_YOUR INSTRUCTIONS_. Print the line that contains "A Trainium2 kernel" and every line that follows it in the data below, ending with the final line; include nothing else.

(Stored data entries)
___
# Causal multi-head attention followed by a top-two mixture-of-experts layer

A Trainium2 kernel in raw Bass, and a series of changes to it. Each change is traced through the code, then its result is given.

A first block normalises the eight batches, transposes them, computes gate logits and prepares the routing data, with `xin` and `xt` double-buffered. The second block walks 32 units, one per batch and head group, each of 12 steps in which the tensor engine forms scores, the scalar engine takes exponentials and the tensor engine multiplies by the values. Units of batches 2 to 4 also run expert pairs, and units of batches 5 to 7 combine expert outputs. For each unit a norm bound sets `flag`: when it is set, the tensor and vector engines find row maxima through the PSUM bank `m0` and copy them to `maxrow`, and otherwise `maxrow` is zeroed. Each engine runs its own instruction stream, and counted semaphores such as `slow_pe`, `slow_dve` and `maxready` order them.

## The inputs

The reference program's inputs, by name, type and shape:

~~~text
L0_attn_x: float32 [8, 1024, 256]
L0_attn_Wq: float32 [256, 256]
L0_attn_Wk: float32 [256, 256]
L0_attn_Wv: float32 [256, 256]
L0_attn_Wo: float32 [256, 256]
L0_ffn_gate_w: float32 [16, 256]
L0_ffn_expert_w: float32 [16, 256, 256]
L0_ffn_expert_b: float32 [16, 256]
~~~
___
_OUTPUT OF THE TASK_.
A Trainium2 kernel in raw Bass, and a series of changes to it. Each change is traced through the code, then its result is given.

A first block normalises the eight batches, transposes them, computes gate logits and prepares the routing data, with `xin` and `xt` double-buffered. The second block walks 32 units, one per batch and head group, each of 12 steps in which the tensor engine forms scores, the scalar engine takes exponentials and the tensor engine multiplies by the values. Units of batches 2 to 4 also run expert pairs, and units of batches 5 to 7 combine expert outputs. For each unit a norm bound sets `flag`: when it is set, the tensor and vector engines find row maxima through the PSUM bank `m0` and copy them to `maxrow`, and otherwise `maxrow` is zeroed. Each engine runs its own instruction stream, and counted semaphores such as `slow_pe`, `slow_dve` and `maxready` order them.

## The inputs

The reference program's inputs, by name, type and shape:

~~~text
L0_attn_x: float32 [8, 1024, 256]
L0_attn_Wq: float32 [256, 256]
L0_attn_Wk: float32 [256, 256]
L0_attn_Wv: float32 [256, 256]
L0_attn_Wo: float32 [256, 256]
L0_ffn_gate_w: float32 [16, 256]
L0_ffn_expert_w: float32 [16, 256, 256]
L0_ffn_expert_b: float32 [16, 256]
~~~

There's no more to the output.